Now, about connecting those LEDs. You have two main options for configuring them, series and parallel. Alternatively you could be fancy and use a switching driver, instead we are going to focus on the basics.

For these solutions, I am going to use LEDs with a Vf (forward voltage) of 1.5V and a Vi (forward current) of 15mA. You will need to know the proper values of your LEDs, these just happen to be at or below most.

In order to supply the appropriate power to your LEDs, you will need to use a series resistor. This “dropping resistor” can be calculated with the following formula:

R = (Vs – Vl) / I

Vs = 6V

Vl = Vf = 1.5V

I = Vi = 0.015A

R = (6V – 1.5V) / 0.015A = 300Ohms

Now that we know the value of the dropping resistor for one LED, we need to determine it for an array. The first two options are configured in series and the second two are in parallel.

Option 1 is the simplest solution as it only requires 4 resistors. Hypothetically, they could be connected to the battery without a resistor as (1.5V * 4 = 6V). This solution can result in an uneven illumination of the LEDs and if one burns out, the rest of the series string goes with it. The benefit here is a low component count and a circuit that only consumes 60mA.

Option 2 breaks the string of 4 LEDs into 2 series strings. By increasing the number of series strings, the chances for one string burning out goes down and you have proper circuit protection with the presence of the 200Ohm resistors. The disadvantage lies with an overall circuit current going up to 120mA, which would result in a shorter battery life.

Option 3 is configured in parallel and every LED has an appropriate dropping resistor. This method ensures an even illumination of the LEDs and if one burns out, the others are not effected. The major disadvantage to this configuration is the current draw, which rings in at a whopping 180mA.

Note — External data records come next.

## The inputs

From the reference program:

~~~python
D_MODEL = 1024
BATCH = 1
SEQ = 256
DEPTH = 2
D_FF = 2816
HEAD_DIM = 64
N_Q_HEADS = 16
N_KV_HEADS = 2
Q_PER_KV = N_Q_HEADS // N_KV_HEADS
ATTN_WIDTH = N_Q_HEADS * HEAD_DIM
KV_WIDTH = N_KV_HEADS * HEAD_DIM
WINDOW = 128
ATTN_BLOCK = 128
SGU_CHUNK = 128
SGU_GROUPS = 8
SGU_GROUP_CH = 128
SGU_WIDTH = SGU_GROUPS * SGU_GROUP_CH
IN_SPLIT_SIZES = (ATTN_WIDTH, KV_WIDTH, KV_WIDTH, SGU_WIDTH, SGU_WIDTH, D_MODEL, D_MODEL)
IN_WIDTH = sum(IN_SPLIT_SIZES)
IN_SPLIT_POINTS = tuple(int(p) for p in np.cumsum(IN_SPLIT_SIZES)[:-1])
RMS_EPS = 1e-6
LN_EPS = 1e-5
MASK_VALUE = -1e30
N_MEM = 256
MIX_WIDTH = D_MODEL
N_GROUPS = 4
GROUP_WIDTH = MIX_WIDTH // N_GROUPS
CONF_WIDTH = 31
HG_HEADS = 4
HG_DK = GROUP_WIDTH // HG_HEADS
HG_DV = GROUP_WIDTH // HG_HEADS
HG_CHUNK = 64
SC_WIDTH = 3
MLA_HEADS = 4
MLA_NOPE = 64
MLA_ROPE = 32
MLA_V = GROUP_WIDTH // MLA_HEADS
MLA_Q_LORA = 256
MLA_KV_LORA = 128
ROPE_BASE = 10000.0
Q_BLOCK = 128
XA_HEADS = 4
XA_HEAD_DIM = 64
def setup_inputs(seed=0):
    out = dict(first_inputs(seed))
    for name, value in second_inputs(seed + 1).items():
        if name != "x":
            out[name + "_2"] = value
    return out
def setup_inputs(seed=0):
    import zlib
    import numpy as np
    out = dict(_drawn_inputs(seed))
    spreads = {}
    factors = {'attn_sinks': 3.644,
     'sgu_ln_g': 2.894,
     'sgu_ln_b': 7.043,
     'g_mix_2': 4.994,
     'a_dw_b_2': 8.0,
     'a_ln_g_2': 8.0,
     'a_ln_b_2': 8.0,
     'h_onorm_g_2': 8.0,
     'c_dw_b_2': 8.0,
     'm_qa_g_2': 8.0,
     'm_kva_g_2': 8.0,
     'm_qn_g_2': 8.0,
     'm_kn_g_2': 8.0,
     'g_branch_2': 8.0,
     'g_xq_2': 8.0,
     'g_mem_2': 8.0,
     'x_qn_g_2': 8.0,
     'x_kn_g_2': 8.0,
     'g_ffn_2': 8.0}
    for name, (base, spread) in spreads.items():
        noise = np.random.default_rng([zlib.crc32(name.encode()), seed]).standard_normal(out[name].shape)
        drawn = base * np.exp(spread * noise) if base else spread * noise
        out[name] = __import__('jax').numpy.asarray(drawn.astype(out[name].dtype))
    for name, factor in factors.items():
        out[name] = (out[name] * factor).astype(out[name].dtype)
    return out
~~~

Option 4 is a derivative of option 3, where the parallel LEDs are broken into pairs with 1 dropping resistor on each pair. This method can yield unpredictable results if the forward voltages are not matched. The result can be an over-illumination of the LED that can cause permanent damage or total failure.

Each of these options illustrate a potential method for interfacing 12 LED’s with your inverter. Personally I would chose one of the first two options due to their low component count and lower current draws. You might want to experiment with all 4 just to witness their differences. Before you begin your hacking, make sure that you REMOVE THE BATTERIES and turn the switch on for a few seconds to ensure the caps have discharged through the EL sheet and not YOUR BODY!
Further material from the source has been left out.